- [Data]
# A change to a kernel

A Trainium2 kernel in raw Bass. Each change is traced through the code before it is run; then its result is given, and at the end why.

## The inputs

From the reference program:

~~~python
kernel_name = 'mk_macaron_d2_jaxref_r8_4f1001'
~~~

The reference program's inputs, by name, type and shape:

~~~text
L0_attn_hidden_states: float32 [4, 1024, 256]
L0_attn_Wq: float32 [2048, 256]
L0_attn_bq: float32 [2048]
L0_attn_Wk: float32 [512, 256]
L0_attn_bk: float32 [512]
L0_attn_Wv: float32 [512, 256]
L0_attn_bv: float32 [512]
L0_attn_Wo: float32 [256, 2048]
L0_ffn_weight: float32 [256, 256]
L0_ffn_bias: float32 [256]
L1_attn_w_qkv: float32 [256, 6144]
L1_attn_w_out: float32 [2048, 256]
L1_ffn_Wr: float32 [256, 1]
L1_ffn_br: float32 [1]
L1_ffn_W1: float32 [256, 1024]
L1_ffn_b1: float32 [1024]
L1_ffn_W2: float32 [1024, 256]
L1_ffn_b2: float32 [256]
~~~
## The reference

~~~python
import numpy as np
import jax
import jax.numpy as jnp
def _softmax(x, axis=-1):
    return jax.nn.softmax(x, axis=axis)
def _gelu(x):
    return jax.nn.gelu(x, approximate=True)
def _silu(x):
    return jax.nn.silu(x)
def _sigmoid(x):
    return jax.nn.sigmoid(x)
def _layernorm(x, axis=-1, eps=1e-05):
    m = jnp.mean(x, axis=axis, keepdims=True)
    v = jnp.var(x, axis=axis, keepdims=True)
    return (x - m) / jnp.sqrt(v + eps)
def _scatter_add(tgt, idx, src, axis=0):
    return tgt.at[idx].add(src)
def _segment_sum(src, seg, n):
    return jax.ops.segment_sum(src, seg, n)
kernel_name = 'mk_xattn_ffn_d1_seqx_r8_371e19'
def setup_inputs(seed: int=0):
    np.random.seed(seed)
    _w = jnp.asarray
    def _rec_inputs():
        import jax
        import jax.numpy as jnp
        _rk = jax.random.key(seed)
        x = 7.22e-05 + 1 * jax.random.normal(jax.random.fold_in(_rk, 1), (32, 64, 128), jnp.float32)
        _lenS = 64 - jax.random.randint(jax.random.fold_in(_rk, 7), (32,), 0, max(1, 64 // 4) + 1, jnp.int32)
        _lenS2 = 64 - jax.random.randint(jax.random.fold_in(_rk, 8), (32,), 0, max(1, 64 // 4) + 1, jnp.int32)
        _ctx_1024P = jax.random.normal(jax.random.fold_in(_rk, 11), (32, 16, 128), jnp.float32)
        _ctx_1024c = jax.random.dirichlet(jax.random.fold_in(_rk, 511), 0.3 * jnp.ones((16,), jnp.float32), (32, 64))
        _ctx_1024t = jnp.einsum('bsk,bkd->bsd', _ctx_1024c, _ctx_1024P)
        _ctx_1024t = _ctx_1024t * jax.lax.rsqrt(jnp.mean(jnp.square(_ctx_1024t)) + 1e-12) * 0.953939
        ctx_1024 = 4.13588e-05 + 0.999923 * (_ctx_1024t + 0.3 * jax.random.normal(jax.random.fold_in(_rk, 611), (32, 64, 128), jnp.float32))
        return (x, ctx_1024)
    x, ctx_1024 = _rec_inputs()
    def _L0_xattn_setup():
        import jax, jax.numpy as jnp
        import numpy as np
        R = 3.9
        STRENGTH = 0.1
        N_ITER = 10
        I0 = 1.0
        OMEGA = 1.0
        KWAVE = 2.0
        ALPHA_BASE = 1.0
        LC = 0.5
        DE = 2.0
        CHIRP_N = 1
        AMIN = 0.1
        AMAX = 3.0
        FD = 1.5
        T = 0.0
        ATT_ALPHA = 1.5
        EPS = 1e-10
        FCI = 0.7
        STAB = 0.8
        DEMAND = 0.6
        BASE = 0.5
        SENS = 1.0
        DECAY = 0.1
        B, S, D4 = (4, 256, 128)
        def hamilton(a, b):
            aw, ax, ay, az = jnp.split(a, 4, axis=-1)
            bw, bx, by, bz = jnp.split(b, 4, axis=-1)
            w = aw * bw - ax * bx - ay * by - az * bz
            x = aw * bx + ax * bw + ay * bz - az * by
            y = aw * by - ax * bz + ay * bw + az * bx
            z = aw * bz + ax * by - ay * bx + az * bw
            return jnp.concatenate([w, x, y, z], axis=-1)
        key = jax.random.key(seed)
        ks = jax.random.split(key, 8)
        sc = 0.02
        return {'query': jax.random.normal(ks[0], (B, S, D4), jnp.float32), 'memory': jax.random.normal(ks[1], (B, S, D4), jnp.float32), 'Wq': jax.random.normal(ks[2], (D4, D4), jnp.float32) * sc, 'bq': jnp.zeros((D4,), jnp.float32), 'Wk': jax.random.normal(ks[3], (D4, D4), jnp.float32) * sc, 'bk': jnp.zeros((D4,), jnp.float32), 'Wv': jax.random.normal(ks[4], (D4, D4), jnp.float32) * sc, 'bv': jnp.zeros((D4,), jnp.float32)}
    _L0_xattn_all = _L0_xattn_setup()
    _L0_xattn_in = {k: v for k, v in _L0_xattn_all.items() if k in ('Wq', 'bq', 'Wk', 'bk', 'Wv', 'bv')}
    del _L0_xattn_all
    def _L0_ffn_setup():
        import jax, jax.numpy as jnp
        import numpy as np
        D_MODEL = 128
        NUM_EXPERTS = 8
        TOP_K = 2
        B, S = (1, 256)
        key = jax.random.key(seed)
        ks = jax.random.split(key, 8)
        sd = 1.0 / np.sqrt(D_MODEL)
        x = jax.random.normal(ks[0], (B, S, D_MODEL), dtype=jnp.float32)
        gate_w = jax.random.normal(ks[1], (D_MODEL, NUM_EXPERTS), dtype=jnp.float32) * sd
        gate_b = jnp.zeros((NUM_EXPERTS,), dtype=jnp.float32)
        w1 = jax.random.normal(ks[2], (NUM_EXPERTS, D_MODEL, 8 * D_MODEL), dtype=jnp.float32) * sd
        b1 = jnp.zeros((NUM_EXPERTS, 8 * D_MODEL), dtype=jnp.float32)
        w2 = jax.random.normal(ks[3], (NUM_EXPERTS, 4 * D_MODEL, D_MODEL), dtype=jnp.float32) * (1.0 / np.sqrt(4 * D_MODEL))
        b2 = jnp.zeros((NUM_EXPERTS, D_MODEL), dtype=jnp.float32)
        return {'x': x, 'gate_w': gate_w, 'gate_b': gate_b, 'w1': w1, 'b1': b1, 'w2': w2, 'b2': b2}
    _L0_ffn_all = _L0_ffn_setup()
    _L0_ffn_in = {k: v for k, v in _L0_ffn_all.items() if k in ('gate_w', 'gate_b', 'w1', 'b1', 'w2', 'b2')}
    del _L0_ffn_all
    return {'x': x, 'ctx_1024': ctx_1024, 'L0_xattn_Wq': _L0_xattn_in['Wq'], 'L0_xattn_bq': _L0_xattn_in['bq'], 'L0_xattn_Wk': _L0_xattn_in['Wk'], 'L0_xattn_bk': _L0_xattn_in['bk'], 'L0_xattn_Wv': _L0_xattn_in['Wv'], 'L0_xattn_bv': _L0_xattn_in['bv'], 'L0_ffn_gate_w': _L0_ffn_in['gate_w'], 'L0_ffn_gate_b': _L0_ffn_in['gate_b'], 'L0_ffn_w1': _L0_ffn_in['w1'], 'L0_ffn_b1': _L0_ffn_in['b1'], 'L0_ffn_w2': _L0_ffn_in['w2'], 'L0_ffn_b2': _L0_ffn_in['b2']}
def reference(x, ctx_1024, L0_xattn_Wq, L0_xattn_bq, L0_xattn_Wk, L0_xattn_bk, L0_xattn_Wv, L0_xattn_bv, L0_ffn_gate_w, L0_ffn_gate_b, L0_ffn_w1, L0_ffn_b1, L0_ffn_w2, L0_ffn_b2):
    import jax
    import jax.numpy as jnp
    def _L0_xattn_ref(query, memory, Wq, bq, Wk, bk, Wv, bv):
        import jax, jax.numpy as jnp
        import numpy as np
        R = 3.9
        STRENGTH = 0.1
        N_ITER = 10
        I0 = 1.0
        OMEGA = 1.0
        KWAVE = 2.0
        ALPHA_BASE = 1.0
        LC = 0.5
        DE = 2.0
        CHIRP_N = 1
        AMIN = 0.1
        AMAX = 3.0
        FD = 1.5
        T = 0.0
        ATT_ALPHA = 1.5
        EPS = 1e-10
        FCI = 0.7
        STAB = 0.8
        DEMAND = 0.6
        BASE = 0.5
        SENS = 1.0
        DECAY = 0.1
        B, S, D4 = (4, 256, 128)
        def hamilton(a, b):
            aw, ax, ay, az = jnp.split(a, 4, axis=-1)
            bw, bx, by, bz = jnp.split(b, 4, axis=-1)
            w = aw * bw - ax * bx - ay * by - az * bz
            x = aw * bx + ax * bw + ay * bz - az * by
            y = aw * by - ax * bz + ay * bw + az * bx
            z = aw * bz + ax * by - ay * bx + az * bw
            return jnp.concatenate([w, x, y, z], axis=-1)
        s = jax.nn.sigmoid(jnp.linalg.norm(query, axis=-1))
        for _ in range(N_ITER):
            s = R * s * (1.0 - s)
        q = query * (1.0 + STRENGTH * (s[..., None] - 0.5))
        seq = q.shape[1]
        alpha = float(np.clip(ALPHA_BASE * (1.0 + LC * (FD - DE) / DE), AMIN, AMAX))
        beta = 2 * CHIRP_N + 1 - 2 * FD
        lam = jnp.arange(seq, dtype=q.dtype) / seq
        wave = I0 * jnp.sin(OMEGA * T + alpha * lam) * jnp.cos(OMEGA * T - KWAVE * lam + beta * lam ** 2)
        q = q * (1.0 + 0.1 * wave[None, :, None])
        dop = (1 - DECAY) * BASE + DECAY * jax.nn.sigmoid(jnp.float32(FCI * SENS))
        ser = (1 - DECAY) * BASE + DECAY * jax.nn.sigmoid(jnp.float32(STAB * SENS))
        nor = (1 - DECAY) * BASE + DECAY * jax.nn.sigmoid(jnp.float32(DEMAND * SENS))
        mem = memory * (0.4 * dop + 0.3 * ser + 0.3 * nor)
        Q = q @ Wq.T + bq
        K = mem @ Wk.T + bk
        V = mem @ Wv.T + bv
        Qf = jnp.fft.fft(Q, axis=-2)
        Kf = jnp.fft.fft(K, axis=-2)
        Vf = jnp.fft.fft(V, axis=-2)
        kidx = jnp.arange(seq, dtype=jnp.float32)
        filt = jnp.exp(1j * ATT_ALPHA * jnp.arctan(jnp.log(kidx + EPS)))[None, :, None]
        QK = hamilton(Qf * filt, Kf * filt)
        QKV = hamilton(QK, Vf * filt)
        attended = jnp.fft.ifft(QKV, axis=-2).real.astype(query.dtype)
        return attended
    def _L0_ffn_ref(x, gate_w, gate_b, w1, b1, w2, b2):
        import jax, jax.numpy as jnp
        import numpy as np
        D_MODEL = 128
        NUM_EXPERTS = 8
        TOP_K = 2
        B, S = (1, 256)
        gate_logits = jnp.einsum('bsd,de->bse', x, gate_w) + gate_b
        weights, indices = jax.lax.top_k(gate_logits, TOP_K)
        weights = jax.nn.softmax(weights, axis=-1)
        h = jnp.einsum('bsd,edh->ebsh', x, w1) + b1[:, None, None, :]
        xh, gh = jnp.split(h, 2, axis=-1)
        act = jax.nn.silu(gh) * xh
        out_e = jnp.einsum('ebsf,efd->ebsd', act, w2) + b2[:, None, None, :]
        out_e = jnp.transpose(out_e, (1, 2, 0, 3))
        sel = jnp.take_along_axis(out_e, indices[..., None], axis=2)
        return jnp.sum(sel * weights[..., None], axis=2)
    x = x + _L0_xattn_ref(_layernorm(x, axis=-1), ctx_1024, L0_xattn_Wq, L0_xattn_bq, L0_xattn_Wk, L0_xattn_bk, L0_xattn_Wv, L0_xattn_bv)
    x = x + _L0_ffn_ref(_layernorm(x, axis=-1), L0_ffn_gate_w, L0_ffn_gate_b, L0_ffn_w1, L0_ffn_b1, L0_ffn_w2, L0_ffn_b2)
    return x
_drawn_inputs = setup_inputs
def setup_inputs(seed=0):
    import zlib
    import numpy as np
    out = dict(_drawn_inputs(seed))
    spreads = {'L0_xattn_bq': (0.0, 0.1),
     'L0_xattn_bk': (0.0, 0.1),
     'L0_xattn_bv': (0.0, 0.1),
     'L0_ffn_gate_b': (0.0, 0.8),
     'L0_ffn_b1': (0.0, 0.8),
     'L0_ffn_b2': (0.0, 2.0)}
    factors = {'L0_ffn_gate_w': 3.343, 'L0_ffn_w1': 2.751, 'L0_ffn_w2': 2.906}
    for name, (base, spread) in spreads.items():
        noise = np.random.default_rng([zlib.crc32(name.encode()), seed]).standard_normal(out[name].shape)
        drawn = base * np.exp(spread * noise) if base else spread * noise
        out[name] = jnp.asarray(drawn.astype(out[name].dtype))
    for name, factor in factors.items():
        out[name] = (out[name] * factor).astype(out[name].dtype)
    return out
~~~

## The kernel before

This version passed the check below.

- [Task directions] Return exactly the lines above from the line that has "alpha = float(np.clip(ALPHA_BASE" through the line that has "ser = (1 - DECAY)", inclusive, and nothing else.

- [Expected answer]
        alpha = float(np.clip(ALPHA_BASE * (1.0 + LC * (FD - DE) / DE), AMIN, AMAX))
        beta = 2 * CHIRP_N + 1 - 2 * FD
        lam = jnp.arange(seq, dtype=q.dtype) / seq
        wave = I0 * jnp.sin(OMEGA * T + alpha * lam) * jnp.cos(OMEGA * T - KWAVE * lam + beta * lam ** 2)
        q = q * (1.0 + 0.1 * wave[None, :, None])
        dop = (1 - DECAY) * BASE + DECAY * jax.nn.sigmoid(jnp.float32(FCI * SENS))
        ser = (1 - DECAY) * BASE + DECAY * jax.nn.sigmoid(jnp.float32(STAB * SENS))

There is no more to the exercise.